Abstract
A steel-plate-provided concrete shear wall with parallel circular concrete-filled steel tube columns (P-CFST-SCSW) was investigated for engineering applications and deformation performance, and this study combines the characteristics of a P-CFST-SCSW to propose material strain limit values for various performance states of this shear wall. Firstly, 378 finite element models are designed using accurate finite element models, which include the ratio of axial compression and the ratio of shear-to-span, steel tube distance, and steel tube thickness.

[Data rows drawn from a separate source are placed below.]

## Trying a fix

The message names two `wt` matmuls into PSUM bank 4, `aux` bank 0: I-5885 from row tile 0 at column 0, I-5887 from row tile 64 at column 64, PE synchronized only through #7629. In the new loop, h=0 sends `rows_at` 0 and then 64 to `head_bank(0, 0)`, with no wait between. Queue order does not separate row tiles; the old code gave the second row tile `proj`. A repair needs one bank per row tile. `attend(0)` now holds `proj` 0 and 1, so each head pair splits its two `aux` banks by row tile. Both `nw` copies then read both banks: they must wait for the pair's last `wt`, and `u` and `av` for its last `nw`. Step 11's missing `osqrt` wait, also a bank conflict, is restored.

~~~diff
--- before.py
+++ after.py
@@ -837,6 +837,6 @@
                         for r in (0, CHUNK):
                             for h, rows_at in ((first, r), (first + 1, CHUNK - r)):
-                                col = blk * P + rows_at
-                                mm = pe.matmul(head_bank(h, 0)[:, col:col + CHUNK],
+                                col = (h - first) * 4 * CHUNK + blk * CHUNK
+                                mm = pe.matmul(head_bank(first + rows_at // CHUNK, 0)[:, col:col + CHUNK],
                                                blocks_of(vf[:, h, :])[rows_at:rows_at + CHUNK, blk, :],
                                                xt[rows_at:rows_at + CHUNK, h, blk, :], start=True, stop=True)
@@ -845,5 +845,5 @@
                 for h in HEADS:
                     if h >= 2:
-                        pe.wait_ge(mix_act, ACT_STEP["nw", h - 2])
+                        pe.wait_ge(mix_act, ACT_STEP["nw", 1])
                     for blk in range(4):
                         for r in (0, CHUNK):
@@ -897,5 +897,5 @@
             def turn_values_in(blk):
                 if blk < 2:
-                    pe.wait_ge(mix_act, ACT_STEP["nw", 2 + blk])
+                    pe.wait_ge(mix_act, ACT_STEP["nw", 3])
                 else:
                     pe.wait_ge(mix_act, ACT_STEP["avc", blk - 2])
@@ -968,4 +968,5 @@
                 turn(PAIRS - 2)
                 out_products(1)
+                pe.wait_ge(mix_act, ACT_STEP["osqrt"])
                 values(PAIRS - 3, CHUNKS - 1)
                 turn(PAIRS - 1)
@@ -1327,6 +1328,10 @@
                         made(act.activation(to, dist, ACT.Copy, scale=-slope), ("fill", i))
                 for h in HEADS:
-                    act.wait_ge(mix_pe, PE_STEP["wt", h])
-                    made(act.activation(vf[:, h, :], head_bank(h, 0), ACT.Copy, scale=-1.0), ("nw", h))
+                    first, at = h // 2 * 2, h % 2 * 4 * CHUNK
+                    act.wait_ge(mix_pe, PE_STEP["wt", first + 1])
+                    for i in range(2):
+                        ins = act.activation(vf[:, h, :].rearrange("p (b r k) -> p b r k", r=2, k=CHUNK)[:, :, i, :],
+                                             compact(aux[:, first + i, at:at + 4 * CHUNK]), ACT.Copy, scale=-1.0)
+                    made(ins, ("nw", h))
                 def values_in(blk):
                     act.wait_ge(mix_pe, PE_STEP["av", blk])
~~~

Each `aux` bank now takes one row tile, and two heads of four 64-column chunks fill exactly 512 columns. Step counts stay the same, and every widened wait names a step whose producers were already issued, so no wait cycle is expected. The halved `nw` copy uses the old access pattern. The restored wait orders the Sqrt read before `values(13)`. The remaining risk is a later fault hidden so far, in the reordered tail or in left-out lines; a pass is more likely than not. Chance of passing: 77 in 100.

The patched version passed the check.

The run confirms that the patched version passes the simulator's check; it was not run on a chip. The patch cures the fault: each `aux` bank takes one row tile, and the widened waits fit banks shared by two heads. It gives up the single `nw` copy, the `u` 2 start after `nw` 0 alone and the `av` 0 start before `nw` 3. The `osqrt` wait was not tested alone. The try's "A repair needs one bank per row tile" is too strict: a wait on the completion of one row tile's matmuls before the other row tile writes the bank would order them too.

Furthermore, performance points are extracted from all the models, and the effect of each parameter on the limits of the deformation index of the P-CFST-SCSW is investigated. Finally, the machine learning algorithm is used to build models for predicting the deformation of the P-CFST-SCSW and analyze the importance of the feature. The results show that the range of performance point 5 is between 1/25 and 1/12, reflecting the improvement of the P-CFST-SCSW̕s ductility. Performance points are best predicted by the gradient-boosting decision tree model, with an R-squared value exceeding 0.9 across the test set. The importance of steel tube thickness increases gradually with the performance points. The shear-to-span ratio increases and subsequently decreases, unlike the axial compression ratio.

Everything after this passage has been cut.